While this is common and done frequently, another potential step is to model each systematic component on its own at different levels of aggregation or clusters that fit that component. This helps to improve overall forecast accuracy.

Multi-Cluster Time Series Analysis

Using multi-cluster time series analysis (MCTSA), seasonality (just one example) may be evaluated not on a single item or single level of aggregation, but looking at multiple customer-item-location combinations and then clustering based on attributes of similar behavior. You do not need to limit your groups either – other attributes may be aggregated e.g, grouping days into weeks or months to find optimal groupings.

To find these clusters, we can use some fuzzy math or, more specifically, Fuzzy K–Means cluster analysis. A Fuzzy clustering is a form of clustering in which each data point can belong to more than one cluster. It works basically the same way as the popular K-Means cluster analysis with the one distinction being that each data point computes its coefficients of being in each cluster.

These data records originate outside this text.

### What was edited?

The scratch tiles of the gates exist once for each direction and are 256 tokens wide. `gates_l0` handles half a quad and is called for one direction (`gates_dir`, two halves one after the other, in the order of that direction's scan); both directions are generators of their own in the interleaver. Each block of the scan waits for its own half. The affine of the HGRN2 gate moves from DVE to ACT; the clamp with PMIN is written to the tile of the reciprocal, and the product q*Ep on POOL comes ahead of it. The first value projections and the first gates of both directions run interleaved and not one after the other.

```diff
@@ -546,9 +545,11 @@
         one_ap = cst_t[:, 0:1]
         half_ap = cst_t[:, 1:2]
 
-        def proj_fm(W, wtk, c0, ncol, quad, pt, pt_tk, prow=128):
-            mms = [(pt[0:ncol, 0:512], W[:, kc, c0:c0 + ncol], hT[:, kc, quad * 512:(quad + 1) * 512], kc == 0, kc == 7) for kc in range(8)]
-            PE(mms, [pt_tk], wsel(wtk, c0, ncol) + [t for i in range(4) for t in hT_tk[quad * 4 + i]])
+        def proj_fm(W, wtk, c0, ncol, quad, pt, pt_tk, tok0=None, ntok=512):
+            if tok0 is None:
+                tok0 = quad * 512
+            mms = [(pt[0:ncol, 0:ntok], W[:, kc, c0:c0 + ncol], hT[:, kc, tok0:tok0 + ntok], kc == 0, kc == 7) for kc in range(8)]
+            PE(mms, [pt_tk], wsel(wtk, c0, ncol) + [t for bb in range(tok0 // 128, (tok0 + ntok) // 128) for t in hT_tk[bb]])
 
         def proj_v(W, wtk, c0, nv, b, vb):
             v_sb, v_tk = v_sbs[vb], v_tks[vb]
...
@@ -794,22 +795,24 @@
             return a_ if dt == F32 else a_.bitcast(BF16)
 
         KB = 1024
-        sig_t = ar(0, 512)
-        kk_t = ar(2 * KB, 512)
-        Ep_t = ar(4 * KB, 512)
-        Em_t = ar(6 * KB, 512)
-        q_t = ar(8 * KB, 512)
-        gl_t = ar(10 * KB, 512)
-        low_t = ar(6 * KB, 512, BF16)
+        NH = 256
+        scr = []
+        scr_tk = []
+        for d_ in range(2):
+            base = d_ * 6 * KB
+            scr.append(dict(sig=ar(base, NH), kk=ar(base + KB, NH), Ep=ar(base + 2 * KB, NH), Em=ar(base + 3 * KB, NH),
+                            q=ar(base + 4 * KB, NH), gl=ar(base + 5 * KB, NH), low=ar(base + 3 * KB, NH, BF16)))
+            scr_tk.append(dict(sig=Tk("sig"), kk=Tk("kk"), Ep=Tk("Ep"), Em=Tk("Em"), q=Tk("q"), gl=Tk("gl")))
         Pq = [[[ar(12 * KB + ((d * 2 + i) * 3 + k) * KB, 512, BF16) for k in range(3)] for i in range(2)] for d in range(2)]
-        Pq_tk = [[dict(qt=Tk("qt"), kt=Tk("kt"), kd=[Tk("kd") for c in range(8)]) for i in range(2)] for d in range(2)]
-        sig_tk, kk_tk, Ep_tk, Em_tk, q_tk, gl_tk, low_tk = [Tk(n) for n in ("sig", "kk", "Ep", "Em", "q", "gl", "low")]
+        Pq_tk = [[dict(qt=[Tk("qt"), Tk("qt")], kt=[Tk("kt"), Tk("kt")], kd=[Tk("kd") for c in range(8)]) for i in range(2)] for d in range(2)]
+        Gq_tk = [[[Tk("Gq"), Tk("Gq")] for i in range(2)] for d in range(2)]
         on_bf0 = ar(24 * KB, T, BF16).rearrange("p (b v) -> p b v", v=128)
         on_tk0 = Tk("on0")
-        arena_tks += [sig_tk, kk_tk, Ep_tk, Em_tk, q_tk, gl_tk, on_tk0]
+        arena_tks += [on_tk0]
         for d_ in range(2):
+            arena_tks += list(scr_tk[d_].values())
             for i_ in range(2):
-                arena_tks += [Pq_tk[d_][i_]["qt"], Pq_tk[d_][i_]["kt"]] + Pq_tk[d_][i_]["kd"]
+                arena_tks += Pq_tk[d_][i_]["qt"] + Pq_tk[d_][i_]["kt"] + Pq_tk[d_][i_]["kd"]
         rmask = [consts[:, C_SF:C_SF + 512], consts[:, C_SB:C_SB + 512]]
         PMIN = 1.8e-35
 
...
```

Computing The Fuzzy K-Means Analysis

To perform this Fuzzy K-Means analysis, deseasonalize your data or isolate the component you would like to analyze and cluster. You will need to specify the number of clusters and a probability of that data point being in those clusters. You then compute cluster centroids, or calculate the mean of each cluster. Next, compute the distance of each point from each cluster by computing its distance from the corresponding cluster mean. Assign each point to the cluster it is nearest to. A data point can theoretically belong to all groups, with a membership function (also called a membership grade) between 0 and 1, where 0 is the data point at the farthest possible point from a cluster’s center, and where 1 is the data point closest to the center. The procedure repeats until the distance between cluster center is maximized.

This analysis will sort through the data on item-location-customer attributes (or others) and cluster them in like groups. In order to decide which clusters should be combined (for agglomerative), or where a cluster should be split (for divisive), a measure of dissimilarity between sets of observations is required. Items that belong to the same cluster are similar to each other and have a similarity between the correlation coefficients. We may find 0.6 of an item’s seasonality comes from this certain item-customer combination and the rest comes from various item-region groups. Combined, you can determine this individual product’s seasonal profile and arrive at an index that can be forecasted.

Bringing It Back To One

The uses of these new-found seasonalities can be used in the way you currently use forecasting or predictive analytics. Isolating just the seasonal component may be used as a ratio or index that can be used to extract the baseline and trend. This index may be used to deseasonalize data for other purposes. As a systematic component of time series, it can be separated, forecasted at multiple levels, then aggregated and combined allowing for multiple standard models – both additive and multiplicative. In the case of new products or items with intermittent demand, you can create seasonal profiles that may be applied to models or even qualitative forecasting approaches.

All of this is focused on extracting the most accurate seasonal profiles for your data and using them to work towards a more accurate forecast. It is clear that different ways of looking at the data and different aggregation can reveal or conceal various time series features and different seasonal silhouettes. As the models will be different, instead of preferring a single one or single level, combine seasonality into a robust final forecast that takes into account information from all frequencies of the data. This will provide a more accurate picture of true seasonality and a more accurate picture of the future.